[Items listed in a dataset]

◇ ◇ ◇ ◇

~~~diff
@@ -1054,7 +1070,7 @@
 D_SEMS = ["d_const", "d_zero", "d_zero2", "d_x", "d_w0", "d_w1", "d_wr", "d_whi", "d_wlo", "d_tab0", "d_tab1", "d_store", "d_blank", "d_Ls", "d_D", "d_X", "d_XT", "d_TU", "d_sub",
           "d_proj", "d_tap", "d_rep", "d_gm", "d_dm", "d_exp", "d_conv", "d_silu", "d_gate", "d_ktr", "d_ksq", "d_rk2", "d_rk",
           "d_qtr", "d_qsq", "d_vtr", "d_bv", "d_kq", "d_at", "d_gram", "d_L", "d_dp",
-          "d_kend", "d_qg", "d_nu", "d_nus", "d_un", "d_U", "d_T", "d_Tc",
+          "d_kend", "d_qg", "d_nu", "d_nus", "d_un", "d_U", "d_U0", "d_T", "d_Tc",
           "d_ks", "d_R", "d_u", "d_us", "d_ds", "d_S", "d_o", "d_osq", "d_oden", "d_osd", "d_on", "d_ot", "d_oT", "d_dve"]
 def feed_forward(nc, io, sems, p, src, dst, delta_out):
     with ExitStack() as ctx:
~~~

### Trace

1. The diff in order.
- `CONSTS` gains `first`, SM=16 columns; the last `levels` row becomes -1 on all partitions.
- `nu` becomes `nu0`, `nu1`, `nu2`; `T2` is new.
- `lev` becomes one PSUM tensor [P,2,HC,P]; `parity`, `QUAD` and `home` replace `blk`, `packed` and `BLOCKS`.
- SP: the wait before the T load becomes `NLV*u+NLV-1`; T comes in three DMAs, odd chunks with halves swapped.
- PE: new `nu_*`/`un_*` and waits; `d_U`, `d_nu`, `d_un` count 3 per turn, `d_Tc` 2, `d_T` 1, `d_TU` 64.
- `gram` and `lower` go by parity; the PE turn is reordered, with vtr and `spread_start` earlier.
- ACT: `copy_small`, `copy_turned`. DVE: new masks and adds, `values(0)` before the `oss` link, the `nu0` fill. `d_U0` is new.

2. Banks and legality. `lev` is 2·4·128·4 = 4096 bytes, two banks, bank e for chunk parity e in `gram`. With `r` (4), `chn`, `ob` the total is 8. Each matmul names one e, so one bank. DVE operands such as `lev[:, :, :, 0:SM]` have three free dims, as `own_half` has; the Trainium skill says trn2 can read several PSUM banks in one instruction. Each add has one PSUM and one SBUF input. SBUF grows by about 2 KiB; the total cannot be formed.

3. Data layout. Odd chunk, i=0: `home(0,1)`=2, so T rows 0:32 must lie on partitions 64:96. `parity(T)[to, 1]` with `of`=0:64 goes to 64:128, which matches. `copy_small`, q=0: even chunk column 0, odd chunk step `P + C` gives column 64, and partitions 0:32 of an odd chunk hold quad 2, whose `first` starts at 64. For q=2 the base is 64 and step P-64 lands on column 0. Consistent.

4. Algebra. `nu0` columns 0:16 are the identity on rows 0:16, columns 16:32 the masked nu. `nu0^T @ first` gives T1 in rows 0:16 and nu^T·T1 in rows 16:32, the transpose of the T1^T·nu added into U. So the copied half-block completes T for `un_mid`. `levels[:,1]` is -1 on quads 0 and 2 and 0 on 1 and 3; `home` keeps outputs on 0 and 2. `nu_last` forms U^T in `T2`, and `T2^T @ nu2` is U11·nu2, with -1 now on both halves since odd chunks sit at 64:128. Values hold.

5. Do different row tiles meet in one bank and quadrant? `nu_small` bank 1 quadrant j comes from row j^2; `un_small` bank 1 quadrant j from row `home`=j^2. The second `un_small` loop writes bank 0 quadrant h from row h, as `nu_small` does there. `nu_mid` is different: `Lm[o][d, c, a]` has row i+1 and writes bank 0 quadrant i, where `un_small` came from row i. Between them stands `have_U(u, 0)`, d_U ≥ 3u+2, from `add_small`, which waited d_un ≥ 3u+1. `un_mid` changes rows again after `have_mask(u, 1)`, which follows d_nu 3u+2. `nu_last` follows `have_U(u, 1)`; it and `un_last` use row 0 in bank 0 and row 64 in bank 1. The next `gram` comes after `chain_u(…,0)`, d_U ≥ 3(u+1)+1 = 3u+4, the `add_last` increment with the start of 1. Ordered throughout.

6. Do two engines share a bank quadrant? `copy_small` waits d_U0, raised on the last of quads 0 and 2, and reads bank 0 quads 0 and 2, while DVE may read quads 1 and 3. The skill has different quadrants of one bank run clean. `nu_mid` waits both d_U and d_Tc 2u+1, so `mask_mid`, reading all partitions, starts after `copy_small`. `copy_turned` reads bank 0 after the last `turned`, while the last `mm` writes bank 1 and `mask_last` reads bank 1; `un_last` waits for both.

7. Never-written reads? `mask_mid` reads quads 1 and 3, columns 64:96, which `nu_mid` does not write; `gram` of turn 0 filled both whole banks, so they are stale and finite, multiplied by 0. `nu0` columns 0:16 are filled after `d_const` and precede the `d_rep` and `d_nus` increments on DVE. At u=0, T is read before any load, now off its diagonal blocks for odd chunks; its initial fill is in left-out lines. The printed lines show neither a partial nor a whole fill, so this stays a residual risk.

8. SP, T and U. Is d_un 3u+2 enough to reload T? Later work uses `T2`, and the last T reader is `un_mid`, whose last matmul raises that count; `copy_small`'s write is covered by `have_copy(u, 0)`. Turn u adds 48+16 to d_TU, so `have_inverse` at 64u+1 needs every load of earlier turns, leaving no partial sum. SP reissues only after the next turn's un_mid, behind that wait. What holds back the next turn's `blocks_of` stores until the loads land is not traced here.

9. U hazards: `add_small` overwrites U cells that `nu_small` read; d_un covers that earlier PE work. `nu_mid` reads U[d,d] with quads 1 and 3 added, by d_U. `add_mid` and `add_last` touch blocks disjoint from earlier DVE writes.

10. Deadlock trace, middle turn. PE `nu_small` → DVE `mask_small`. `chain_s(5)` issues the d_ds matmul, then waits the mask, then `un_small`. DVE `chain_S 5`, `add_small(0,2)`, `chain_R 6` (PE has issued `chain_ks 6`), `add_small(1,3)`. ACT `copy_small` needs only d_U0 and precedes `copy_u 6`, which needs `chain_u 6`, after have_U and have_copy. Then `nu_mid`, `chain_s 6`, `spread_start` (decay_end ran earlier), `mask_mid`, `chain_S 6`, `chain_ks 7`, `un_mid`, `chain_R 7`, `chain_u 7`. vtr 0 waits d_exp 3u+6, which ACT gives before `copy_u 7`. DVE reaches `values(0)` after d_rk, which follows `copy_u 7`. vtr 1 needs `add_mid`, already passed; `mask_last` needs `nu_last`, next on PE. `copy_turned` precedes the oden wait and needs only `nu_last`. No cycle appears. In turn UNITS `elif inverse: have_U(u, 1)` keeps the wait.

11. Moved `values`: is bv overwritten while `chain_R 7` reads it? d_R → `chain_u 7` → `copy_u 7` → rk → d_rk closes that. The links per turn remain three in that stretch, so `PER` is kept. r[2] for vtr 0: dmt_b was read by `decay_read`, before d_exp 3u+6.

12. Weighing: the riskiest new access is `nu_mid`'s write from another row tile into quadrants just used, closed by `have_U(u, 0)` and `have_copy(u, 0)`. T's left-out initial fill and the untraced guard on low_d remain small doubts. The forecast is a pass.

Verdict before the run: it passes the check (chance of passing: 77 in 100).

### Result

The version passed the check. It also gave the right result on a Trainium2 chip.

◇ ◇ ◇ ◇

[Task item]
Please give a count of the lines in the records where the word "keeps" occurs, with nothing besides it.

[Task output]
2